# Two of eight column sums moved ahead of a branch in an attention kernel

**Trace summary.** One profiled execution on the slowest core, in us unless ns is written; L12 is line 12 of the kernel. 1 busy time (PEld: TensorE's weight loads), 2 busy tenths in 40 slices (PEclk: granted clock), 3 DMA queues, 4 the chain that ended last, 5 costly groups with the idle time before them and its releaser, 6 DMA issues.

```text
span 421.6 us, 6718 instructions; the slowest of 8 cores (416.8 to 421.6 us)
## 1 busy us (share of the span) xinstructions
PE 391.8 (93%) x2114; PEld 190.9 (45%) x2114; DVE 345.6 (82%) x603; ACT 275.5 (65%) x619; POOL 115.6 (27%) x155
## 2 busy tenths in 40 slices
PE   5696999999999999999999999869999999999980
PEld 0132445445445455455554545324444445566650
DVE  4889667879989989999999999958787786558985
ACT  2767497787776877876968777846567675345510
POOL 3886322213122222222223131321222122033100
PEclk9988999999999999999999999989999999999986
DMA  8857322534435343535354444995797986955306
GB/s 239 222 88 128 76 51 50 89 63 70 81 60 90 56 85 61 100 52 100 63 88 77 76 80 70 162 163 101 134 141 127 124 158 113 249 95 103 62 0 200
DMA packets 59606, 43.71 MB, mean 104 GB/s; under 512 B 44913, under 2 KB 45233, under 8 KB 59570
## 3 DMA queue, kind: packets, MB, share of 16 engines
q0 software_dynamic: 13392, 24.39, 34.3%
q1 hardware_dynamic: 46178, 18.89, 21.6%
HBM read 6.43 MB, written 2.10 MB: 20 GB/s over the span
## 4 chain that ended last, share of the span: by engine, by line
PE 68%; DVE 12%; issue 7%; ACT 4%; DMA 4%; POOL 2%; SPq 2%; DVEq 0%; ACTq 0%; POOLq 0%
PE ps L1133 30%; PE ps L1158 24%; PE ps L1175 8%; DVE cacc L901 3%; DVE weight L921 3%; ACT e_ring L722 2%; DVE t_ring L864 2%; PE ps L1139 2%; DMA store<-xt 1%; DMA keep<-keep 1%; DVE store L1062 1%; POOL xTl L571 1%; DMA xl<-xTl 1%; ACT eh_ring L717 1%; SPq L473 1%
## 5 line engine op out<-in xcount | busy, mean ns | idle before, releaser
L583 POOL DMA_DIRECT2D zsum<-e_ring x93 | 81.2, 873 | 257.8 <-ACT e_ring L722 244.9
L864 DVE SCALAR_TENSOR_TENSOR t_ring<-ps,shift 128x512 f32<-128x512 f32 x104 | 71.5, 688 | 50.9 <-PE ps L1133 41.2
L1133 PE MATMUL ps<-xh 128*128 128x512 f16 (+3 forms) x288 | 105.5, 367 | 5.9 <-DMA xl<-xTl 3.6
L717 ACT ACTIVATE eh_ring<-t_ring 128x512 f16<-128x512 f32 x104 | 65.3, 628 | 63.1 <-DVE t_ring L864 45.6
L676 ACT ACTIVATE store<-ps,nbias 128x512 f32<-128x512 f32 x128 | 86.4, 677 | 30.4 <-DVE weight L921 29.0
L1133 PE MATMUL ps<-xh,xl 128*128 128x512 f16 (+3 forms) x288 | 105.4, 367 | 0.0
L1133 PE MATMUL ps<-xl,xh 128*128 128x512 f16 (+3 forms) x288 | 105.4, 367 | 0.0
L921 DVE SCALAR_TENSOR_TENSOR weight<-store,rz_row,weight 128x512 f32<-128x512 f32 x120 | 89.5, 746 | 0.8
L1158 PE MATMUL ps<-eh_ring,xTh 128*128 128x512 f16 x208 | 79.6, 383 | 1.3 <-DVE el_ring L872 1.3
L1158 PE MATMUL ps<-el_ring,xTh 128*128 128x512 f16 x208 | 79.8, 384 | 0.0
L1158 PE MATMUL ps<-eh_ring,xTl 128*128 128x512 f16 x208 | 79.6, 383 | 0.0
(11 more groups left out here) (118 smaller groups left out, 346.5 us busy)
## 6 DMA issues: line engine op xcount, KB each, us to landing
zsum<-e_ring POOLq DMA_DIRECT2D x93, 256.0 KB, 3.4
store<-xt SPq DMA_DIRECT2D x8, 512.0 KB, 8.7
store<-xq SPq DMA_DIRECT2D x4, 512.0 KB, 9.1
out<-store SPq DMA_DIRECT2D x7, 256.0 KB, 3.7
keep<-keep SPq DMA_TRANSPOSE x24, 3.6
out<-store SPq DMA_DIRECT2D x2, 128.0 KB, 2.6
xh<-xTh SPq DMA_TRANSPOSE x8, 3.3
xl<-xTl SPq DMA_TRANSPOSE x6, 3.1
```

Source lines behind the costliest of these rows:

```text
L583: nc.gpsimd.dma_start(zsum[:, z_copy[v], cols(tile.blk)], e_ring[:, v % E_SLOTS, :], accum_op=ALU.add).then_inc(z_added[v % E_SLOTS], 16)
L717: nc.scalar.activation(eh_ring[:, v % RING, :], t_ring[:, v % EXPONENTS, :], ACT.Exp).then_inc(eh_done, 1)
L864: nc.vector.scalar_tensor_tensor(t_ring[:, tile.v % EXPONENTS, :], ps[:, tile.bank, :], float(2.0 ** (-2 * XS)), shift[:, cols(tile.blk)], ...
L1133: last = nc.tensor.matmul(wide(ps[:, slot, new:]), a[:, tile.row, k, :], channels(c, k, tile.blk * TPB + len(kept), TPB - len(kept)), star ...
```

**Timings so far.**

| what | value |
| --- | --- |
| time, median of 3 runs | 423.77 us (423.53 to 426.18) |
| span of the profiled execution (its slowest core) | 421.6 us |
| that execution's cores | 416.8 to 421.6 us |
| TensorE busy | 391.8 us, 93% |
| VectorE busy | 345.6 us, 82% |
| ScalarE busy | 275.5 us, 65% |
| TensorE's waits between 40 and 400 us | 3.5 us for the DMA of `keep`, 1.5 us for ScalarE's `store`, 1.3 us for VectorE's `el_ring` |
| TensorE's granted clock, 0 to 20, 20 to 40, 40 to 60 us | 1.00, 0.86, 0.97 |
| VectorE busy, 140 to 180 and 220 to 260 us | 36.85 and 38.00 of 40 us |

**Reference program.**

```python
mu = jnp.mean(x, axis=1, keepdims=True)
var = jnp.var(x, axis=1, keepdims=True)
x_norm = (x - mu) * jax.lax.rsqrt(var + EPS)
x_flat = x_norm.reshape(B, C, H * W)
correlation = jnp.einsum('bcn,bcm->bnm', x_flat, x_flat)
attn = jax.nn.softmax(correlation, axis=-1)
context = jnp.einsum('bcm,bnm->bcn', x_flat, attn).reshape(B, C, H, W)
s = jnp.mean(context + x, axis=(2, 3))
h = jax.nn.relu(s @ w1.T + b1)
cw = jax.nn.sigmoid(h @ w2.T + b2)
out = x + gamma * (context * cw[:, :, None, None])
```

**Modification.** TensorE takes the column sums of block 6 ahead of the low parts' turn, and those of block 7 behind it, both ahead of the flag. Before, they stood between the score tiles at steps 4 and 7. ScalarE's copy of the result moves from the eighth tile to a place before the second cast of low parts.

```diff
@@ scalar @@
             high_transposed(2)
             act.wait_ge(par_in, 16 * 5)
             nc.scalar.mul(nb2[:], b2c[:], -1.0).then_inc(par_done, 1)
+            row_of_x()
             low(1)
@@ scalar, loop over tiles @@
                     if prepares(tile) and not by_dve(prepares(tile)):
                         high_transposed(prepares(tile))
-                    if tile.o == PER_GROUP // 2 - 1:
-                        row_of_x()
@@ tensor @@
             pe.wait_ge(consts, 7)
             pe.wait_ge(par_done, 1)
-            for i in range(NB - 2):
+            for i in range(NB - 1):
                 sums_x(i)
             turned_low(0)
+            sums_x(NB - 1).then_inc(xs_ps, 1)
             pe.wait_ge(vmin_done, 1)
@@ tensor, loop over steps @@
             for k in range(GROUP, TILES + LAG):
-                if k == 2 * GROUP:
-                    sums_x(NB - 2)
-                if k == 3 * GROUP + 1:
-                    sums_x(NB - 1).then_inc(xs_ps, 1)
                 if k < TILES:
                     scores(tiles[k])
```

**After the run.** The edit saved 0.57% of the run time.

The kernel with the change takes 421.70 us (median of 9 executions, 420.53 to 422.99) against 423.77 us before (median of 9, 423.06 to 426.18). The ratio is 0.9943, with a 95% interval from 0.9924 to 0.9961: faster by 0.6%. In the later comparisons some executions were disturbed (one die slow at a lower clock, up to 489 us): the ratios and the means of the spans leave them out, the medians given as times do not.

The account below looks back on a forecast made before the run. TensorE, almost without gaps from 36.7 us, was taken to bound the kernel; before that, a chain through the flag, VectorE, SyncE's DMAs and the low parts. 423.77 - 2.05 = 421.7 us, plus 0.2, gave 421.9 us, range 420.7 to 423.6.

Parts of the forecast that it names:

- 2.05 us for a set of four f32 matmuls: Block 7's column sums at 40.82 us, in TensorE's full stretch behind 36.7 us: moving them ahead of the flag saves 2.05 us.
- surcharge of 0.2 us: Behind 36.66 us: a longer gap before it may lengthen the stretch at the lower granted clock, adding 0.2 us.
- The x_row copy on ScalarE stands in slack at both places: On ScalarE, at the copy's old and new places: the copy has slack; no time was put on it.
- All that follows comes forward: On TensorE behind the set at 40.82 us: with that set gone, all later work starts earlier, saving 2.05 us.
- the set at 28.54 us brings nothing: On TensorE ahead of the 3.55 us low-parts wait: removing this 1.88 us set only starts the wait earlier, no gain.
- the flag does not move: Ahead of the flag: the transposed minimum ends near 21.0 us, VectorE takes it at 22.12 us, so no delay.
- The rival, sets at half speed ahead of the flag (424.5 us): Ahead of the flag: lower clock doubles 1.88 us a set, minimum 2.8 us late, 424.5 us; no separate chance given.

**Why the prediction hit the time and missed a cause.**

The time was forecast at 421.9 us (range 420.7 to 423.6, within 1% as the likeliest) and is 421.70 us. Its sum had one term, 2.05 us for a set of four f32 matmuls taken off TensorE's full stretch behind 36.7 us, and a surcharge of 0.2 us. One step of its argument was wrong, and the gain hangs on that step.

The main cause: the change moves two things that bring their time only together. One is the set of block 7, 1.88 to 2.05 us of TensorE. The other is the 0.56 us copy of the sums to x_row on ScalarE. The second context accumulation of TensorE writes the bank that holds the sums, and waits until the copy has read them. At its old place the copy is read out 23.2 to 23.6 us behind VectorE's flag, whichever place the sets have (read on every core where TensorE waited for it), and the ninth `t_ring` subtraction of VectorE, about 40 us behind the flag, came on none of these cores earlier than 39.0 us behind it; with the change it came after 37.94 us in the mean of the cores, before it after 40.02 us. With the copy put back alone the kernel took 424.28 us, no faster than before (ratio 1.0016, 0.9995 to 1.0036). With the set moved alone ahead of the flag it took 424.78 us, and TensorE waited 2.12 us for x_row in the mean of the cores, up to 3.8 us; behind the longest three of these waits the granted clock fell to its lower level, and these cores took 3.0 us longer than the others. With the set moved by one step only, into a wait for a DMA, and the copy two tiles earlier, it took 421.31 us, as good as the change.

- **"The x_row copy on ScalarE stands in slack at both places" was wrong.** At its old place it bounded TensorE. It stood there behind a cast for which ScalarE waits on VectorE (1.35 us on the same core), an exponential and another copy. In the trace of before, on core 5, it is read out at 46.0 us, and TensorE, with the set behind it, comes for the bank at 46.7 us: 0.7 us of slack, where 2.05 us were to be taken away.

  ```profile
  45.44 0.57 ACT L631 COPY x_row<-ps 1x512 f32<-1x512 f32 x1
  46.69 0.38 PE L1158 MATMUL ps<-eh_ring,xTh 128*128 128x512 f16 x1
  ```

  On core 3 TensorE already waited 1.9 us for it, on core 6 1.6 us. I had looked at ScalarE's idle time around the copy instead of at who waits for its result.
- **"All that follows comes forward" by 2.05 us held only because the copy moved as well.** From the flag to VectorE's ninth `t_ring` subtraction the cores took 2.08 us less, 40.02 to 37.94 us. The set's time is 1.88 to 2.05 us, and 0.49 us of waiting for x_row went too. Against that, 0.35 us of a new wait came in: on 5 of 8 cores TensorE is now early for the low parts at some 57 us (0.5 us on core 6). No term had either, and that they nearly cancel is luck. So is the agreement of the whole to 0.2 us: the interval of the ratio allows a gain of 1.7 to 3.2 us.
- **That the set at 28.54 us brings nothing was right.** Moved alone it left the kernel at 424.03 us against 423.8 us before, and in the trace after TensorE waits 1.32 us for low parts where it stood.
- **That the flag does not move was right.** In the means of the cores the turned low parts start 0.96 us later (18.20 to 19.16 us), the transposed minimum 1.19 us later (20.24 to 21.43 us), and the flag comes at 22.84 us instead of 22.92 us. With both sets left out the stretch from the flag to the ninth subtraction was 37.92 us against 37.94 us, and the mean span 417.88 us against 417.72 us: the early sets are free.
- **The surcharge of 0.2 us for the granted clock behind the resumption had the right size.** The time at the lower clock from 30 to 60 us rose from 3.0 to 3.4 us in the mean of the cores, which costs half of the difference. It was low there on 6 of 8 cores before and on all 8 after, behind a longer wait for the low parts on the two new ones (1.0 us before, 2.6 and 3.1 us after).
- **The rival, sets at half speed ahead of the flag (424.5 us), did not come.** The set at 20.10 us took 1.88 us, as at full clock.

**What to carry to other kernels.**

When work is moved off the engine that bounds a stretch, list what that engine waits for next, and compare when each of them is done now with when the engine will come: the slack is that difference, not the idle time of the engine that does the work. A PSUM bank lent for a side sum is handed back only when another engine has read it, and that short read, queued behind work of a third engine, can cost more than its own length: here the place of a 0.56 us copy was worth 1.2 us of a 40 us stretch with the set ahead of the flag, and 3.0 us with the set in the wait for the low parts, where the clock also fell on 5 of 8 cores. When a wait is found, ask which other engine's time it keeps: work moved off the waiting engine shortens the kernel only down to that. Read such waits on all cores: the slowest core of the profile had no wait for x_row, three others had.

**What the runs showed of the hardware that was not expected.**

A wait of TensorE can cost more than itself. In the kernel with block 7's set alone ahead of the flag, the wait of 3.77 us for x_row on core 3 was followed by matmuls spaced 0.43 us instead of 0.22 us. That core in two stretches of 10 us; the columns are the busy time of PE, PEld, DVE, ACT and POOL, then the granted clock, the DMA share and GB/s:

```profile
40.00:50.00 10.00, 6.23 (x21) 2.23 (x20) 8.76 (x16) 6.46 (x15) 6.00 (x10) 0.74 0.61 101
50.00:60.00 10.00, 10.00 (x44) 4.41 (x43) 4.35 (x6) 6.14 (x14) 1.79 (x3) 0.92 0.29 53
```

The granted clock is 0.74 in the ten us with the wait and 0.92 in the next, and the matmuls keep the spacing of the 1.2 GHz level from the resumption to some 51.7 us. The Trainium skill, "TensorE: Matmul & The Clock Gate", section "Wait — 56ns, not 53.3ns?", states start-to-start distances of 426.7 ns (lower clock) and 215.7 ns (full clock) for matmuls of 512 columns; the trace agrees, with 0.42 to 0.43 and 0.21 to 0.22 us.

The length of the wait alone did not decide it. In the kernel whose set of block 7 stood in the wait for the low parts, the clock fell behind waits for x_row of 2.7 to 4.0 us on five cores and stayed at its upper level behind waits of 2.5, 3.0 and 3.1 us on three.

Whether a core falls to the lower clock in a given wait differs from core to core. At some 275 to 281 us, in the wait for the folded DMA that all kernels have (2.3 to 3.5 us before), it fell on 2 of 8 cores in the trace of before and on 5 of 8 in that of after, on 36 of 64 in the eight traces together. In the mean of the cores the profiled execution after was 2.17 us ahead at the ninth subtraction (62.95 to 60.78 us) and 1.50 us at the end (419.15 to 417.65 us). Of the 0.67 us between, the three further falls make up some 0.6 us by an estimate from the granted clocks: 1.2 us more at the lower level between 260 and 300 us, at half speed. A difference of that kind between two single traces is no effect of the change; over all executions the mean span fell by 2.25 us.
- - -
» **EXERCISE OBJECTIVE**: Above this instruction are the records; retype exactly the lines from the one containing "- The x_row" up to and including the one containing "The time was".

» **RESULT**:
- The x_row copy on ScalarE stands in slack at both places: On ScalarE, at the copy's old and new places: the copy has slack; no time was put on it.
- All that follows comes forward: On TensorE behind the set at 40.82 us: with that set gone, all later work starts earlier, saving 2.05 us.
- the set at 28.54 us brings nothing: On TensorE ahead of the 3.55 us low-parts wait: removing this 1.88 us set only starts the wait earlier, no gain.
- the flag does not move: Ahead of the flag: the transposed minimum ends near 21.0 us, VectorE takes it at 22.12 us, so no delay.
- The rival, sets at half speed ahead of the flag (424.5 us): Ahead of the flag: lower clock doubles 1.88 us a set, minimum 2.8 us late, 424.5 us; no separate chance given.

**Why the prediction hit the time and missed a cause.**

The time was forecast at 421.9 us (range 420.7 to 423.6, within 1% as the likeliest) and is 421.70 us. Its sum had one term, 2.05 us for a set of four f32 matmuls taken off TensorE's full stretch behind 36.7 us, and a surcharge of 0.2 us. One step of its argument was wrong, and the gain hangs on that step.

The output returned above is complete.